Candeias, a fé do povo

“Bendita e louvada seja a luz que mais alumeia.”

Dois de fevereiro, na minha infância no Cedro, era a procissão das Candeias, a janela da casa enfeitada com a melhor toalha, um jarro com umas flores pobres colhidas nos monturos ou nos jardins alheios e uma vela acesa sobre um pires, se o dinheiro desse, ou a lamparina a querosene, que não podia faltar, por artigo de primeira necessidade.

A fumaça da lamparina tinha um cheiro forte, entranhado em minha memória até hoje. Guardo dali, do menino que fui, o cheiro daquela lamparina, os romeiros do Juazeiro a implorar: “Valei-me meu padin Ciço e a mãe de deus das Candeias”.
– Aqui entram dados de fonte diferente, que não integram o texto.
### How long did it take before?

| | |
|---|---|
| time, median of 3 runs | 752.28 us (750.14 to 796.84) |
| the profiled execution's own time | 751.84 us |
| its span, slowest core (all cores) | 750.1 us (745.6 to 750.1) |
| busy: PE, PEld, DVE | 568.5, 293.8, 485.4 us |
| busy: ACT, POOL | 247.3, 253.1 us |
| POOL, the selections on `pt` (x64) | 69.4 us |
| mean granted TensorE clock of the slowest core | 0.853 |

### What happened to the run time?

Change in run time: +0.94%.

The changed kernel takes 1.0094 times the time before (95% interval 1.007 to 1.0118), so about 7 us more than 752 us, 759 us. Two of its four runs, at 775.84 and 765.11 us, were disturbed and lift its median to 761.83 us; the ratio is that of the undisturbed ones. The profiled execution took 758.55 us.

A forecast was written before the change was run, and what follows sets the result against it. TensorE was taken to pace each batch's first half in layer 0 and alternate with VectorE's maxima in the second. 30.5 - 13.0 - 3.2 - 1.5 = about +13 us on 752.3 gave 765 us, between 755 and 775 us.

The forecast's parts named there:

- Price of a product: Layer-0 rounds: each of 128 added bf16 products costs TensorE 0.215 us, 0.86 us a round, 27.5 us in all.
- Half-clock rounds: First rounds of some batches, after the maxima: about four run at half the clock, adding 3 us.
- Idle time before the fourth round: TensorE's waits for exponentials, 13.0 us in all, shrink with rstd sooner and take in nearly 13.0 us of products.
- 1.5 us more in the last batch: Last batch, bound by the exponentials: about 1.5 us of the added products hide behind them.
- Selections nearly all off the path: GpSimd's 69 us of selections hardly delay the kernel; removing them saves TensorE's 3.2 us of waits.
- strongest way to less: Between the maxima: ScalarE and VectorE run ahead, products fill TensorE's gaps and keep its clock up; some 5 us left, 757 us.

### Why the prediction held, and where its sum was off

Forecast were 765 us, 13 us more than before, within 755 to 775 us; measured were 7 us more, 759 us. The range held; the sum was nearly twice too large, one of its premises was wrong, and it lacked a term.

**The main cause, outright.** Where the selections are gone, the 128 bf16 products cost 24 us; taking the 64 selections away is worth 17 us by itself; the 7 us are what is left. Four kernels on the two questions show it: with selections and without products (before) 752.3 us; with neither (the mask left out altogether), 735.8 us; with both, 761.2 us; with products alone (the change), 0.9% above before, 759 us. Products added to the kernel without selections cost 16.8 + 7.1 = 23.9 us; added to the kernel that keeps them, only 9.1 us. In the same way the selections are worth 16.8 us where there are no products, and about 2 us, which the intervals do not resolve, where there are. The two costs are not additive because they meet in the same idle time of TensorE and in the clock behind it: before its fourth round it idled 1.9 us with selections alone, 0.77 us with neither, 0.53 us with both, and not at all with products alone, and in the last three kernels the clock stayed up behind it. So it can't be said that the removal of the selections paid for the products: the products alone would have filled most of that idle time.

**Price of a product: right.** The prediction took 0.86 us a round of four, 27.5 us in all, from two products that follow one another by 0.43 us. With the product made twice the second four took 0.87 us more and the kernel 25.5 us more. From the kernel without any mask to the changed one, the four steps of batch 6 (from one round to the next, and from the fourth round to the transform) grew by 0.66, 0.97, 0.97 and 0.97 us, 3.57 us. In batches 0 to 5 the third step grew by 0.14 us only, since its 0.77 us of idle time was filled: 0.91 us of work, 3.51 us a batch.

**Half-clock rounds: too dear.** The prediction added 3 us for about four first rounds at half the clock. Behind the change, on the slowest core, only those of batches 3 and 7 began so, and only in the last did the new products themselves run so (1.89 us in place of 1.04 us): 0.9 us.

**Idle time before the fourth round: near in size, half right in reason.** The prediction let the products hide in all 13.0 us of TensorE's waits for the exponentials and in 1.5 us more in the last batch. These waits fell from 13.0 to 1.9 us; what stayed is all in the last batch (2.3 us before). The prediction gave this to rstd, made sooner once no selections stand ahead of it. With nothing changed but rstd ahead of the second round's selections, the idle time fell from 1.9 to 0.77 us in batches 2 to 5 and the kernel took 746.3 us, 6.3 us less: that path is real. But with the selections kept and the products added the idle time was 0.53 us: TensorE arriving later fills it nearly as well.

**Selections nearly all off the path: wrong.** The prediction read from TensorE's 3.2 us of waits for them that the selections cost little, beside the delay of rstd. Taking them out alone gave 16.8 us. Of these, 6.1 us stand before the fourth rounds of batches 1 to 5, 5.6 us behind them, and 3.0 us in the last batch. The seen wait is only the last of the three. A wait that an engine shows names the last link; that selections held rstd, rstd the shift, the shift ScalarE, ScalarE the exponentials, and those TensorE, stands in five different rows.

A fé, que era pouca, ficou pelos caminhos sertanejos que trilhei desde então. Mas guardei o respeito pela fé do povo pobre, fé da alma sertaneja, guardei a reverência pelo seu misticismo, pela sua incessante busca de proximidade com o sagrado. Virei um romeiro sem fé, que continua a visitar o Juazeiro ao menos uma vez ao ano e subir ao Horto, para fazer uma foto aos pés da estátua do Padre Cícero.
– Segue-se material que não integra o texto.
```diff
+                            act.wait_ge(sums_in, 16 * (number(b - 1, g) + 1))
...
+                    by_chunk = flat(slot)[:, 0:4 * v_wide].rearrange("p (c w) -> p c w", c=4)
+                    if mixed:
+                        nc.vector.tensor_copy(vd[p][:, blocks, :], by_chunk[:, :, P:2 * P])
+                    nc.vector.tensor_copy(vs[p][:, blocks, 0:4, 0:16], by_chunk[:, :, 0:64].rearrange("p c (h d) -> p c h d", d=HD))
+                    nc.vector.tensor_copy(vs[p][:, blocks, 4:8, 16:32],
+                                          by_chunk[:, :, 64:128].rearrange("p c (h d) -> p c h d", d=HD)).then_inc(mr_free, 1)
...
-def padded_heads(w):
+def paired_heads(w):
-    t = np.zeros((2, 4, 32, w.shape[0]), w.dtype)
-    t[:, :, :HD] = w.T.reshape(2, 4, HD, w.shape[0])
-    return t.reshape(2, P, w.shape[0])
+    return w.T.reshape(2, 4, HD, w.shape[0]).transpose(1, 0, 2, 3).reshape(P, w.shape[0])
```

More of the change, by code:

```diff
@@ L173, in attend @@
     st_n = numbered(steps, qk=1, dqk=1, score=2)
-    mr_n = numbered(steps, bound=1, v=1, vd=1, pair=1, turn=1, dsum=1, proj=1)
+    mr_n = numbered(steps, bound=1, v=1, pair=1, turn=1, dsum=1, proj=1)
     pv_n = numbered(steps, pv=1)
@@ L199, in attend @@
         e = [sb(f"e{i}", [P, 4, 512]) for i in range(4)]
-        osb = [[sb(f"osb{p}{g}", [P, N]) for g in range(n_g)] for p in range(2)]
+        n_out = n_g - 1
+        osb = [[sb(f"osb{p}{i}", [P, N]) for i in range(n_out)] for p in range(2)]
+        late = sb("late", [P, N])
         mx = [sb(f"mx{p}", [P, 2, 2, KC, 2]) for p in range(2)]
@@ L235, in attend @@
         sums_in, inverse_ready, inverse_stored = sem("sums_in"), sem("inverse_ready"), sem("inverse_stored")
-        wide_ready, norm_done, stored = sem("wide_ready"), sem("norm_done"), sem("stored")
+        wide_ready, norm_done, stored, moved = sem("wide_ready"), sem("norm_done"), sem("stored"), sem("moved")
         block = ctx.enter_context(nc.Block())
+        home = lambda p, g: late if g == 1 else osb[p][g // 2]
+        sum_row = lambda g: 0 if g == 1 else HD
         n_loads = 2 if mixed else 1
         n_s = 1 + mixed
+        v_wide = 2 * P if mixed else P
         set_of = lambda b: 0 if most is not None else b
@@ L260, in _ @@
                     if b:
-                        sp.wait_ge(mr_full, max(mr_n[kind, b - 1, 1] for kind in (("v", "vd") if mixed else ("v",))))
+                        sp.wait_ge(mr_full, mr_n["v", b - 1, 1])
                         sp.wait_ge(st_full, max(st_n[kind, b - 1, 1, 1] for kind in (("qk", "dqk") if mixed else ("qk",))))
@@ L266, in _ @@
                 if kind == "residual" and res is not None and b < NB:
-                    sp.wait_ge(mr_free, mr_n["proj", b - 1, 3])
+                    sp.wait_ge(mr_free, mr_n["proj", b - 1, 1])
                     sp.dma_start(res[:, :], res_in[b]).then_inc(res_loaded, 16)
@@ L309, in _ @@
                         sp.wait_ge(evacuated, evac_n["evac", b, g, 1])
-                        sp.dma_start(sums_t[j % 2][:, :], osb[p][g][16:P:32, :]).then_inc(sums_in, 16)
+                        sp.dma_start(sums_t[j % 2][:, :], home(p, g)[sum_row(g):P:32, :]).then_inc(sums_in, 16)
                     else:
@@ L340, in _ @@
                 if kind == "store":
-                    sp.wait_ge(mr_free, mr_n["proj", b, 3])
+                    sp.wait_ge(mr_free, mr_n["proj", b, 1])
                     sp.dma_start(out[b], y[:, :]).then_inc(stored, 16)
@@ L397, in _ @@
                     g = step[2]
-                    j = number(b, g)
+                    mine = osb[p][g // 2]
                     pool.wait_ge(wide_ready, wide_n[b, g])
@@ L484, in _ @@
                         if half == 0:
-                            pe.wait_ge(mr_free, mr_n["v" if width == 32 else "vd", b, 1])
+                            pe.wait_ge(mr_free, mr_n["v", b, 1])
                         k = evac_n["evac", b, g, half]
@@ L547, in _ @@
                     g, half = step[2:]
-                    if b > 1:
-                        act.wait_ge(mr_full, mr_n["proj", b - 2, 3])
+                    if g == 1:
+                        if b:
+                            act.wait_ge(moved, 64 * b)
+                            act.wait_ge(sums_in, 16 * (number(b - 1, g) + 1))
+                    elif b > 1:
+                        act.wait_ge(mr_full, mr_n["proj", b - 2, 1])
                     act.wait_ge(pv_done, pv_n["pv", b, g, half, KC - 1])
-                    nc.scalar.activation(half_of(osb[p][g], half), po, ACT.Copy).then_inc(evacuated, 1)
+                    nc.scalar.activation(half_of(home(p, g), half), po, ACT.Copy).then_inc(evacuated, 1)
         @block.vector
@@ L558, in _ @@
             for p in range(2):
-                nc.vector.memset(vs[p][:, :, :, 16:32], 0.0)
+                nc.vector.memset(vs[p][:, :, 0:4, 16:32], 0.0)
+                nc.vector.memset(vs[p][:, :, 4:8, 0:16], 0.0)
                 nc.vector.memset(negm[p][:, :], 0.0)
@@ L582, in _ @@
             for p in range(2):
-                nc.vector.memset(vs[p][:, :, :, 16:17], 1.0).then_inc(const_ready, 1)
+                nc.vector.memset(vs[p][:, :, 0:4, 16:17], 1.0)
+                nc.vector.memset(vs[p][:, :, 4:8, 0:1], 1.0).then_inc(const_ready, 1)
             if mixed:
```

Na minha memória estão os benditos da procissão do Juazeiro, que vi tantas vezes. Hoje, mais uma vez, os romeiros estarão lá, vindos de quase todos os estados brasileiros, mas principalmente dos nove estados do Nordeste e do norte de Minas, aquela parte que é sertaneja e que é o décimo integrante do Nordeste.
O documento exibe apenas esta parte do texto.